Monday, May. 13, 1929
Wind
Rye Cove sits remotely on a plateau in Nolichuckey Valley, Scott County, Va. Around it and its 100-odd residents, roll and billow the Cumberland Mountains. Locomotive whistles echo from five miles away. Until last week, the seven-room schoolhouse of Rye Cove, set in an open field near the valley head, drew 200 pupils from ten mountainous miles around. Life there was simple, sheltered, unharried by the outer world.
One day last week a sudden spatter of rain drove Rye Cove school children into their plain board study-rooms before the noon recess ended. They were just wriggling themselves quiet in their seats when, down the valley, came a loud howling noise. The sky blackened. A monster wind came twisting between the mountains. It swooped down, caught at the schoolhouse, ripped off the roof, scrunched the rest of it to bits, scattered things insanely. Then it went roaring away, up over the ridge.

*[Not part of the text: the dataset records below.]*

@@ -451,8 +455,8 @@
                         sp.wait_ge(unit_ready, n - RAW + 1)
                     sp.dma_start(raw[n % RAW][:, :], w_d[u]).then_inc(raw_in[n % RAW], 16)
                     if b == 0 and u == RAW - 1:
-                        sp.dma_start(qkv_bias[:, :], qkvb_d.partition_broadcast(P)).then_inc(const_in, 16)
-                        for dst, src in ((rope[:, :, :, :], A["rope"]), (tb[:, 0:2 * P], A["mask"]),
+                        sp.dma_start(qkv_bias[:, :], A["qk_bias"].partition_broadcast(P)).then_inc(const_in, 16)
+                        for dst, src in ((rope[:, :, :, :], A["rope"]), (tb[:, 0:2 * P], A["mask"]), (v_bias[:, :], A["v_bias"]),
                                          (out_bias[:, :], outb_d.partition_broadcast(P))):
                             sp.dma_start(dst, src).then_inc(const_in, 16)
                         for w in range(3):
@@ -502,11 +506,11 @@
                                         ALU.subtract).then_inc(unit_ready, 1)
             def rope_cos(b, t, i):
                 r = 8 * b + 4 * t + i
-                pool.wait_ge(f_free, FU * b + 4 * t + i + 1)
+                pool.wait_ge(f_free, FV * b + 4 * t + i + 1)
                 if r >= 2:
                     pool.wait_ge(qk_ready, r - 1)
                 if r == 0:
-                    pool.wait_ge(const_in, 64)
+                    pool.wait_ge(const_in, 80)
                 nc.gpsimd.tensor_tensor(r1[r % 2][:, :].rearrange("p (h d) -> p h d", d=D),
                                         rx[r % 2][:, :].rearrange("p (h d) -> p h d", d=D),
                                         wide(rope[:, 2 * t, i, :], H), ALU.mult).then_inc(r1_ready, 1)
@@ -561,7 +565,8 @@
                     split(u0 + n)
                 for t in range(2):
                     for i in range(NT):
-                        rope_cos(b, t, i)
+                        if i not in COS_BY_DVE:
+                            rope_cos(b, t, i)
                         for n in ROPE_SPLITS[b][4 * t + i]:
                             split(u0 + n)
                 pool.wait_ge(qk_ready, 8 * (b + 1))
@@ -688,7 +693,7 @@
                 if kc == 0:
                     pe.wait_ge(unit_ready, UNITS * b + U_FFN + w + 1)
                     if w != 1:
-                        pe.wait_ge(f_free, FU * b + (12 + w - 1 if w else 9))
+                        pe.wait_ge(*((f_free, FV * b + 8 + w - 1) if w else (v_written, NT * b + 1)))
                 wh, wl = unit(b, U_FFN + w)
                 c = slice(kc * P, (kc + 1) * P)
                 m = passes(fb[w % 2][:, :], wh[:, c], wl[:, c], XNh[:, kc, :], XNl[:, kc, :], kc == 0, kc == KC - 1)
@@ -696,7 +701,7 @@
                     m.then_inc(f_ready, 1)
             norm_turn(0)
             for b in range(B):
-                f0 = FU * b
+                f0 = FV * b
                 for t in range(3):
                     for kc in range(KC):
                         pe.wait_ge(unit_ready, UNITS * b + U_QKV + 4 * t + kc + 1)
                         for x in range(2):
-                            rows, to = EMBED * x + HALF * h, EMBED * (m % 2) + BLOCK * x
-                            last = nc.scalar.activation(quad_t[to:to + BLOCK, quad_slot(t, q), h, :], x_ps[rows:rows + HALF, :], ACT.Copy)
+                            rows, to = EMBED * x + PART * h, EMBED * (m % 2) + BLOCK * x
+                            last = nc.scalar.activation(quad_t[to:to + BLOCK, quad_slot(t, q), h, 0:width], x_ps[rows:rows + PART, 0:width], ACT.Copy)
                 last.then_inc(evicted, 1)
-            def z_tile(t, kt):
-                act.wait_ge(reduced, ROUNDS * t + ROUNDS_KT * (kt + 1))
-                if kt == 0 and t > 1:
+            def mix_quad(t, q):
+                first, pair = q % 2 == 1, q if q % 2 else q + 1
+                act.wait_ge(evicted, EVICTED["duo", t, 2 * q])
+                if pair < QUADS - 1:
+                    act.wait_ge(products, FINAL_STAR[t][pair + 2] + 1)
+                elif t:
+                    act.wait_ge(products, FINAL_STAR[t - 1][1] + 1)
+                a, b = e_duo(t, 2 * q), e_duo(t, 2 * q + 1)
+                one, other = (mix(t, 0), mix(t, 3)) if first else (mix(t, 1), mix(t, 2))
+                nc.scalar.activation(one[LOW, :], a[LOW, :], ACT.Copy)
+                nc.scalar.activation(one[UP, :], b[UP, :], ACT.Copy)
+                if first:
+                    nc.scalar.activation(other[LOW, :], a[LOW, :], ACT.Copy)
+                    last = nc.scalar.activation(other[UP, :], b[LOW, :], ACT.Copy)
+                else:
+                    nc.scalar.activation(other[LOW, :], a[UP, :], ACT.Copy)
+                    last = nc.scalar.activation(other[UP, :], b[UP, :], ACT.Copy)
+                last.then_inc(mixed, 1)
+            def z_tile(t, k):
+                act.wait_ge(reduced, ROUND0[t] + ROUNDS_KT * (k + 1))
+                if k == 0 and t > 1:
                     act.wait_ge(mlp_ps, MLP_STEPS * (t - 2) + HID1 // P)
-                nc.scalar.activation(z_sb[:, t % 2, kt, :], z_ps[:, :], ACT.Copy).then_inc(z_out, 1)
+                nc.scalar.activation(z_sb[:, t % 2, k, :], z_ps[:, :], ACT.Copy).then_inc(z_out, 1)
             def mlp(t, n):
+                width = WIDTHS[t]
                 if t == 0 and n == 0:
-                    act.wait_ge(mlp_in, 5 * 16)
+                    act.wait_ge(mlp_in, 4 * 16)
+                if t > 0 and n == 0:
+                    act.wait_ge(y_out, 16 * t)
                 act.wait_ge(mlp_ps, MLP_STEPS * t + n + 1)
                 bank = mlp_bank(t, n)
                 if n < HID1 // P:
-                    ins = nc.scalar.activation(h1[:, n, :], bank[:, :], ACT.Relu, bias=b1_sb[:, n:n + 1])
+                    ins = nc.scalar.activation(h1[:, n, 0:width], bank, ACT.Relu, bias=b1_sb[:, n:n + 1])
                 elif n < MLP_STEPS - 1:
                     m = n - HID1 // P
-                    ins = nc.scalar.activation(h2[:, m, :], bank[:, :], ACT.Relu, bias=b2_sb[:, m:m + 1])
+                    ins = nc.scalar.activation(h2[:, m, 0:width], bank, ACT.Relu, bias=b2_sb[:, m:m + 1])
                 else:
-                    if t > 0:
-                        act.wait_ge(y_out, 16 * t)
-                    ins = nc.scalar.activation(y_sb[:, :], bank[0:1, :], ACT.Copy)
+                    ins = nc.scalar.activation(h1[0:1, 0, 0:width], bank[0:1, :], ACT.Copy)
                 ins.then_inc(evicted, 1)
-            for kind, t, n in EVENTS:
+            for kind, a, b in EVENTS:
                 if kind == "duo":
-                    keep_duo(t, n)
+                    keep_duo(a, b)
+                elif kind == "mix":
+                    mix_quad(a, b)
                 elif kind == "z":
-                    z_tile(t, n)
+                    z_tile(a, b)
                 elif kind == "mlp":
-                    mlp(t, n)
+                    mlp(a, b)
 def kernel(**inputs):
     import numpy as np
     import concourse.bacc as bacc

From the wreckage, 19 small bodies were pried loose. Twoscore other children were carried to hospitals, faint with pain.
Similar tornadoes twisted over the face of the land elsewhere last week, all evidently offspring of a large cyclonic disturbance which started over northern Texas and swept northeast. In Arkansas, eight persons were blown to death.
Four perished at Catlett, Va. At Brookville, Md., a 300-year-old stone house lost its roof in a gale, crushing out the life of an 88-year-old woman.